=== Section Start ===

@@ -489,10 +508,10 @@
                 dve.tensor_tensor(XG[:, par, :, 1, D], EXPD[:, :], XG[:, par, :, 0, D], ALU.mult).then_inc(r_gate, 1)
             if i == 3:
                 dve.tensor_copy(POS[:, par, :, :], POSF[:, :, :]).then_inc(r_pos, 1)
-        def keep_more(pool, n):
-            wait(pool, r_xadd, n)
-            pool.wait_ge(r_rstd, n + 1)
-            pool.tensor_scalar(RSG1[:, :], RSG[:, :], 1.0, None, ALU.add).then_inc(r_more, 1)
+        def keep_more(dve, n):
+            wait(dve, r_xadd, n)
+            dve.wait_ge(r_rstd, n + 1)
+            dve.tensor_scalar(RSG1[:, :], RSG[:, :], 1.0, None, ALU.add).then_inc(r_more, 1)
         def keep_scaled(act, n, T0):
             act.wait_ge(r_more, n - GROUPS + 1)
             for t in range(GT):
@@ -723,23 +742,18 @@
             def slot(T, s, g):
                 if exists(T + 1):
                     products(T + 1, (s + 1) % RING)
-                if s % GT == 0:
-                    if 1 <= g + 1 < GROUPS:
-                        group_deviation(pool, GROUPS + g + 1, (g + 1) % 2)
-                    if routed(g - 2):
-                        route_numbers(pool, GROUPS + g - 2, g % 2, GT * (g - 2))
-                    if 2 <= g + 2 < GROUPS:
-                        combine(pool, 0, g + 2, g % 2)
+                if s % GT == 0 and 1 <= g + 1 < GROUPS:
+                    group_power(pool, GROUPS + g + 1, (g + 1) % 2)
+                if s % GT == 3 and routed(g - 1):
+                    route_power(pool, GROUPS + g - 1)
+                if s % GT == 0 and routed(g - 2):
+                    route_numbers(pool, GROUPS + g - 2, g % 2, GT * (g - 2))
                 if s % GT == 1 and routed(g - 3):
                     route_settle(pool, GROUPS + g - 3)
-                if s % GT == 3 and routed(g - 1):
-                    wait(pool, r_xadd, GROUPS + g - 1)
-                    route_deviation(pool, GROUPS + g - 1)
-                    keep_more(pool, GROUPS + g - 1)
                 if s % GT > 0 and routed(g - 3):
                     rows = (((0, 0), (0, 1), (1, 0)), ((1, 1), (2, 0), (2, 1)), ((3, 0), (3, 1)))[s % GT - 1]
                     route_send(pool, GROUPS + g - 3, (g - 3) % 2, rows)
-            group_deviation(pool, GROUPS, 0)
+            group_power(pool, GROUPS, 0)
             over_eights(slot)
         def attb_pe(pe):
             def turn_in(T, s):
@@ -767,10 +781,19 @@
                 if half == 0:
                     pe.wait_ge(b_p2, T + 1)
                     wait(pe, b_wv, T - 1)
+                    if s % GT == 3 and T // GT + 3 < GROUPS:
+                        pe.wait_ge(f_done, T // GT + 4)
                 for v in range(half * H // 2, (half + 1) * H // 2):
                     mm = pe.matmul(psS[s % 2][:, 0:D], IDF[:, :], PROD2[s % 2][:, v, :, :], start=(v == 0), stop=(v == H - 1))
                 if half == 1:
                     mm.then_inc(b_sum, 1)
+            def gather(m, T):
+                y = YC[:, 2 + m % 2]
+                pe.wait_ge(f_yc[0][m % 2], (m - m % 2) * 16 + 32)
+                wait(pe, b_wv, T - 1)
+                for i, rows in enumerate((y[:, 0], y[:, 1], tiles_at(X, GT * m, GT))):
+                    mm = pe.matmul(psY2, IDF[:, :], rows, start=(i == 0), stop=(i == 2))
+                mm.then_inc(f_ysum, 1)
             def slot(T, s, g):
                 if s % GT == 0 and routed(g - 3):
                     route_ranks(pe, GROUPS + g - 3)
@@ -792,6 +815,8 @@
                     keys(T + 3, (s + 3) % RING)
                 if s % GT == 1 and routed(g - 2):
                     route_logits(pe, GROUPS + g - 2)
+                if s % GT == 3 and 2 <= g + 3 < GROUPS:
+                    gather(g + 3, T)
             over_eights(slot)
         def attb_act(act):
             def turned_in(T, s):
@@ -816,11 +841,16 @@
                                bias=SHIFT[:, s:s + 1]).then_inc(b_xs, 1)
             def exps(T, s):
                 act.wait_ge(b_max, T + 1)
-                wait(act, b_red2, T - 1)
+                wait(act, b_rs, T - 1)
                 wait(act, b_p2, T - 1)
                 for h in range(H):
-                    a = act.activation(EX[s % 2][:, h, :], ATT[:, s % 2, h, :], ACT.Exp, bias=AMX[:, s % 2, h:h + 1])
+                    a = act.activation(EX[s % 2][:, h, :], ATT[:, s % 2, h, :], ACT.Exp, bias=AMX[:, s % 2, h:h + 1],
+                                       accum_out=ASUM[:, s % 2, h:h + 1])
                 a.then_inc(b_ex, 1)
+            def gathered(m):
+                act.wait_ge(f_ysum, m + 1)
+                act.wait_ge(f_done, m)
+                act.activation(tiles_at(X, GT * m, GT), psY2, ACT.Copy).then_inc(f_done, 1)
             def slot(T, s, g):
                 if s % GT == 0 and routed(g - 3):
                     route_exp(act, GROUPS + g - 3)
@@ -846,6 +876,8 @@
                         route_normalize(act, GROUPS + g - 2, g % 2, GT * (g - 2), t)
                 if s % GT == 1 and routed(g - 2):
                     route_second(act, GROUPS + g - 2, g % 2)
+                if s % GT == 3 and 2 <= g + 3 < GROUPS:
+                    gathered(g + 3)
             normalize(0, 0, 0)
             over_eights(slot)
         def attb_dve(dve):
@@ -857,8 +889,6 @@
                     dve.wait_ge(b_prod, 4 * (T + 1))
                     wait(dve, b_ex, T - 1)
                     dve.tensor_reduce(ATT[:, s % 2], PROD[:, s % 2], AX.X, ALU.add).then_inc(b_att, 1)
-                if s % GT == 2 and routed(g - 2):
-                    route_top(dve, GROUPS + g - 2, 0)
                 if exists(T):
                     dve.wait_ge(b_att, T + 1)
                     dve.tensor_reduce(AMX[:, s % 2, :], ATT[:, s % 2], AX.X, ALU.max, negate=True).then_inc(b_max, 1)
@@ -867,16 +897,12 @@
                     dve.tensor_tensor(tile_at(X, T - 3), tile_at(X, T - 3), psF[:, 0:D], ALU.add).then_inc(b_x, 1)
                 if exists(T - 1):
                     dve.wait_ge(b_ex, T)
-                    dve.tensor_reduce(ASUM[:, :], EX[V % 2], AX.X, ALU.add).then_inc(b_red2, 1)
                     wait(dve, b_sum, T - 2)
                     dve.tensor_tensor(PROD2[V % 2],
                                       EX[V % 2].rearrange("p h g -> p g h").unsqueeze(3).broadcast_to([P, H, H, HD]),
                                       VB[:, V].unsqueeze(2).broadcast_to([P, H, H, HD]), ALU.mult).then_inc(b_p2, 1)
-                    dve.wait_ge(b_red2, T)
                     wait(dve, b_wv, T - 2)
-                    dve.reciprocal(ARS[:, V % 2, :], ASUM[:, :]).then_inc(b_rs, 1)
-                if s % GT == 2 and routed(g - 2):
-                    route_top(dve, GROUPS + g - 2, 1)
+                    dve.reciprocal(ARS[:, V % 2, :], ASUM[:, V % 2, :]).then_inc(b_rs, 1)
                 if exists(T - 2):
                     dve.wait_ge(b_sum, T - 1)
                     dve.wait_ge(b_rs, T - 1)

=== Section End ===
=== Section Start ===

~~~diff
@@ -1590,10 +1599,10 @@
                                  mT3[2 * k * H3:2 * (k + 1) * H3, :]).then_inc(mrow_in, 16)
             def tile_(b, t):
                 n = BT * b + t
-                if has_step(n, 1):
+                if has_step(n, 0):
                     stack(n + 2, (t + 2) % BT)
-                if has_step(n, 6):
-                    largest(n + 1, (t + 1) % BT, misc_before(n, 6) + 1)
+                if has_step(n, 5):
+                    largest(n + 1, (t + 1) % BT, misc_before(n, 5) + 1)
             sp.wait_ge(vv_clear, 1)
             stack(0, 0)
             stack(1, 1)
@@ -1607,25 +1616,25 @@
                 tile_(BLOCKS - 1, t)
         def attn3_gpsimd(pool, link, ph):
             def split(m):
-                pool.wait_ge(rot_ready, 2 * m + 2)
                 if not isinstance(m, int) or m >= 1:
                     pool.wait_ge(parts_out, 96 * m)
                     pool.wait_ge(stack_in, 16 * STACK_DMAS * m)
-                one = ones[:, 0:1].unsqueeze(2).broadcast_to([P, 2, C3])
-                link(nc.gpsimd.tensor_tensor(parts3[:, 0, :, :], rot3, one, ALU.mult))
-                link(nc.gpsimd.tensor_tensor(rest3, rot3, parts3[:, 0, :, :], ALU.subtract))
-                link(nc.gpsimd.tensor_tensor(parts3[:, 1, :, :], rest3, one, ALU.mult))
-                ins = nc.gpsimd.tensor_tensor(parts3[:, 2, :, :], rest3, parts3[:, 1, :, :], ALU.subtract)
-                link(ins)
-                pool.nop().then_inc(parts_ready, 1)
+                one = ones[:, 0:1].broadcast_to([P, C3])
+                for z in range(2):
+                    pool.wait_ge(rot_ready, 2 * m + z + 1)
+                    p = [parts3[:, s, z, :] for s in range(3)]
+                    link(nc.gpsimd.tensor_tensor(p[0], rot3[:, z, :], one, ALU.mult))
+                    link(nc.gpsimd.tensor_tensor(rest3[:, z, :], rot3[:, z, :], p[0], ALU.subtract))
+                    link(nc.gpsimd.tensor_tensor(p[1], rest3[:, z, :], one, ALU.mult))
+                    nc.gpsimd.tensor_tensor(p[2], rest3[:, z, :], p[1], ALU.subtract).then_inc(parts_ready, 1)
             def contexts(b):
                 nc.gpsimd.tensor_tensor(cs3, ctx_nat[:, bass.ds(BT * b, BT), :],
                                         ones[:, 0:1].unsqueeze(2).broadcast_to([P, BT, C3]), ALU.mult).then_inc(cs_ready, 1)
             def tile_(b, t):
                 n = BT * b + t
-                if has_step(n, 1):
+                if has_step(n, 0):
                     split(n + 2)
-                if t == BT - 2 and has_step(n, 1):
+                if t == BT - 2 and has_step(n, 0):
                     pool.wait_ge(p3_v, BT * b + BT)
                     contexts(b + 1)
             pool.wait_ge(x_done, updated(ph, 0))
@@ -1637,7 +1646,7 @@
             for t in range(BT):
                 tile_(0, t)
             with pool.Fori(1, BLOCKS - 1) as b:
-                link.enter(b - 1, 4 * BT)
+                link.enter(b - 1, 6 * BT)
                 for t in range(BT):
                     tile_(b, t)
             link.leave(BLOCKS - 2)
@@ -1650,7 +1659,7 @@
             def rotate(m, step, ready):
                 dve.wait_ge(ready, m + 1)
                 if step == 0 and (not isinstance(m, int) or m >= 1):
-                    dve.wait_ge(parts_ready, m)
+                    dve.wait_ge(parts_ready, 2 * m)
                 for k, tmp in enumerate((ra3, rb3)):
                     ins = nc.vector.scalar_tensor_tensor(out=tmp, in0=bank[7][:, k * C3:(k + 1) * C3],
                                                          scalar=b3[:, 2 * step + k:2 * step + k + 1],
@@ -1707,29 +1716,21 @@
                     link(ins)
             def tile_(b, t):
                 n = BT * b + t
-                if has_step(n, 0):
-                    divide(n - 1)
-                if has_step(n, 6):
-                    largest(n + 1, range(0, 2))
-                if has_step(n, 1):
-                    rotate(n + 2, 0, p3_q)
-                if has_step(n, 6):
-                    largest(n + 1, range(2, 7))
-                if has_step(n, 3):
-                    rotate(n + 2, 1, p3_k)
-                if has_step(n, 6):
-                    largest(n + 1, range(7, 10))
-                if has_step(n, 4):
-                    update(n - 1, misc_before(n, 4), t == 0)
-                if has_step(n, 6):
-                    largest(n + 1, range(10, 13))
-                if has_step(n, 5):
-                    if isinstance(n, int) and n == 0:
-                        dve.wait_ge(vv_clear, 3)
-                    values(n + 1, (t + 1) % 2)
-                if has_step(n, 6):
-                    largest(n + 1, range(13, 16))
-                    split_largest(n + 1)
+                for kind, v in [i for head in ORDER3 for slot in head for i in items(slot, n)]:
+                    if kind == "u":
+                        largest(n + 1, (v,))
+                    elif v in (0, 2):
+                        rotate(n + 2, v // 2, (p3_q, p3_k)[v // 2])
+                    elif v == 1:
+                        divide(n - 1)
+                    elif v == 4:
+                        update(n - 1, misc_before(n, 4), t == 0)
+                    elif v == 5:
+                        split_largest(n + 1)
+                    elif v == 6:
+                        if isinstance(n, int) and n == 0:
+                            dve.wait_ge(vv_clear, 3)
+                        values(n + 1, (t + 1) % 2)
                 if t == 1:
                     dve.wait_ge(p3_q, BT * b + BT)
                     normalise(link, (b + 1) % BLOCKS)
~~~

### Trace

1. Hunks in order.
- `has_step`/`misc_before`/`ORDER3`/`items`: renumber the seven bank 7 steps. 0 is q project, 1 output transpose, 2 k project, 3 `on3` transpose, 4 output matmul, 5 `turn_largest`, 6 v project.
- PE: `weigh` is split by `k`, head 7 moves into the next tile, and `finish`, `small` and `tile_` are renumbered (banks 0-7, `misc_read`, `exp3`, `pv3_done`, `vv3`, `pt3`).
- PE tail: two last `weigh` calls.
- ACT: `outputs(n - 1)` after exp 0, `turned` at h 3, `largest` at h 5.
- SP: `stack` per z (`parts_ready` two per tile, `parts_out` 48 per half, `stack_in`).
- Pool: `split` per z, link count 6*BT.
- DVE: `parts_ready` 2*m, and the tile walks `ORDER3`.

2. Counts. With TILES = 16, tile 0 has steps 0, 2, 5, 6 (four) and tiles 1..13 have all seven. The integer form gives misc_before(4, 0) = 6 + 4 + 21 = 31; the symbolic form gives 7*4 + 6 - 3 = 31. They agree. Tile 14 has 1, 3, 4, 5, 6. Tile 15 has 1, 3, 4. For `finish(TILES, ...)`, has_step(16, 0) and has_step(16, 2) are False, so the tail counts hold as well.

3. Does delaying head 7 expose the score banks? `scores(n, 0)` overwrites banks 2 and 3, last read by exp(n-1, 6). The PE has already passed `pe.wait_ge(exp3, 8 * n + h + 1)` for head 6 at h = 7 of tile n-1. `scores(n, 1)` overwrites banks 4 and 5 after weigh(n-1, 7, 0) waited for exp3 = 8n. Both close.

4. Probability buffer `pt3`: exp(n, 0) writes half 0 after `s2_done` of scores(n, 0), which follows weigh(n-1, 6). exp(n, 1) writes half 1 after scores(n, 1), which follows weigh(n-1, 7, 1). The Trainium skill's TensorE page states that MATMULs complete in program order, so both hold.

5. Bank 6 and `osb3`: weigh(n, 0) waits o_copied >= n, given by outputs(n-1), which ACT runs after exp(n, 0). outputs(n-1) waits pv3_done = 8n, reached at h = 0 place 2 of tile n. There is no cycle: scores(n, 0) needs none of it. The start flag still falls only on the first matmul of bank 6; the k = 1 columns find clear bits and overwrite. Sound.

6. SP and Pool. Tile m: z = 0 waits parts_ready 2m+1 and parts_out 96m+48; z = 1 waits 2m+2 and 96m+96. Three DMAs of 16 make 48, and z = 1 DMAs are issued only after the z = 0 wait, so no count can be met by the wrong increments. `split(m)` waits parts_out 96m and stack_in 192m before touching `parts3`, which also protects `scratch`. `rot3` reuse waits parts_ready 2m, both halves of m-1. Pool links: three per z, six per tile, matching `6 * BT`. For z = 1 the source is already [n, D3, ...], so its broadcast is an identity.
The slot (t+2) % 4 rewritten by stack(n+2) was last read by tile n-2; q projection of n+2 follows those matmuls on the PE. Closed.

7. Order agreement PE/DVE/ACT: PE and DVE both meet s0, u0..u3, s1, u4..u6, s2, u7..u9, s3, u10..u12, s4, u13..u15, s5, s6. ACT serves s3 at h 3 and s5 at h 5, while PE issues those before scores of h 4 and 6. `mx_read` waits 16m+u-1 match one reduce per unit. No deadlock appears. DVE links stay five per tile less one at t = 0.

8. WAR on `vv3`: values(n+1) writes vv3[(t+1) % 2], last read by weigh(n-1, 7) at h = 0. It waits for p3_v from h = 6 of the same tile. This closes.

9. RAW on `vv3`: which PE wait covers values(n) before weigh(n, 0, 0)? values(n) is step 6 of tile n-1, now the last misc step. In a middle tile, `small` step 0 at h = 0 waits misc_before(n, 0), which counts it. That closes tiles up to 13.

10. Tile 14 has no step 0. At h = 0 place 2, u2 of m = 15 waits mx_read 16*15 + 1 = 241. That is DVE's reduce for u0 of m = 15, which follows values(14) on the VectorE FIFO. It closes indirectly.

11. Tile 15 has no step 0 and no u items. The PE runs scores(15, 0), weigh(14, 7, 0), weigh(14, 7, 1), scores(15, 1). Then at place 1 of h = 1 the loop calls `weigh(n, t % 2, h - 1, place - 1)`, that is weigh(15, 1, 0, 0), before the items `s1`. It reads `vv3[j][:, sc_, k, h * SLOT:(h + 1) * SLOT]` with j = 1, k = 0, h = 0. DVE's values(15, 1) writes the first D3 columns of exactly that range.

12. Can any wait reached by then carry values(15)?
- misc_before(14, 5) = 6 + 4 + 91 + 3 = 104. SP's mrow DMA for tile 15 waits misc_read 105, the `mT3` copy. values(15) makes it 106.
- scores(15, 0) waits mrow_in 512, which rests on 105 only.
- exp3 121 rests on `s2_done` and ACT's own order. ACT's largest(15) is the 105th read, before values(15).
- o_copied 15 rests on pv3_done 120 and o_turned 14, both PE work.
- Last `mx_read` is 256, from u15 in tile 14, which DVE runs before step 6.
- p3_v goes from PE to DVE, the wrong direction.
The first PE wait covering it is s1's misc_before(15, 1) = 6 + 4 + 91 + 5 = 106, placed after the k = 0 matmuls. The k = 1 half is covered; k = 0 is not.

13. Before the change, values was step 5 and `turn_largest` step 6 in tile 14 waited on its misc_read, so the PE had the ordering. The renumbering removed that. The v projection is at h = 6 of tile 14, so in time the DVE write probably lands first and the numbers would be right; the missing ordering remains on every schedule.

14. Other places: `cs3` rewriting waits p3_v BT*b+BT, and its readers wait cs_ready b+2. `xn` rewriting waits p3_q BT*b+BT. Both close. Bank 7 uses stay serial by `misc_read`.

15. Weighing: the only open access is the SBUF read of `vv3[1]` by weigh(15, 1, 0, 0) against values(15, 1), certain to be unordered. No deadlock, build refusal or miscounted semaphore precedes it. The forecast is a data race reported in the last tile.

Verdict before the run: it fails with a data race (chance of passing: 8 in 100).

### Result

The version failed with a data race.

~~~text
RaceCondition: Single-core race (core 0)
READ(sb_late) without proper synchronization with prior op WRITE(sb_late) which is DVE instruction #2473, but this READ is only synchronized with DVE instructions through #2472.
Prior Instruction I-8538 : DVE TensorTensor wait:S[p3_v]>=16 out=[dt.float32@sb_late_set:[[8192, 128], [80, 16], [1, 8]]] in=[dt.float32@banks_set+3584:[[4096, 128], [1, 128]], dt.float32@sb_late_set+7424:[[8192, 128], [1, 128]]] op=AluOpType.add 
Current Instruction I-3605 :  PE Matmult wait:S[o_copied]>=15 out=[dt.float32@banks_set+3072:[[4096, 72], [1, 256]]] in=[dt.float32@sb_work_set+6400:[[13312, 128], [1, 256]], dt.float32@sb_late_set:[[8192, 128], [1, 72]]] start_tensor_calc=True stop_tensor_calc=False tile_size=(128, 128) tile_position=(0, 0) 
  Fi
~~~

=== Section End ===

Problem description: For the word "from", state the number of lines in the listing that contain it and nothing further.

Worked solution: 3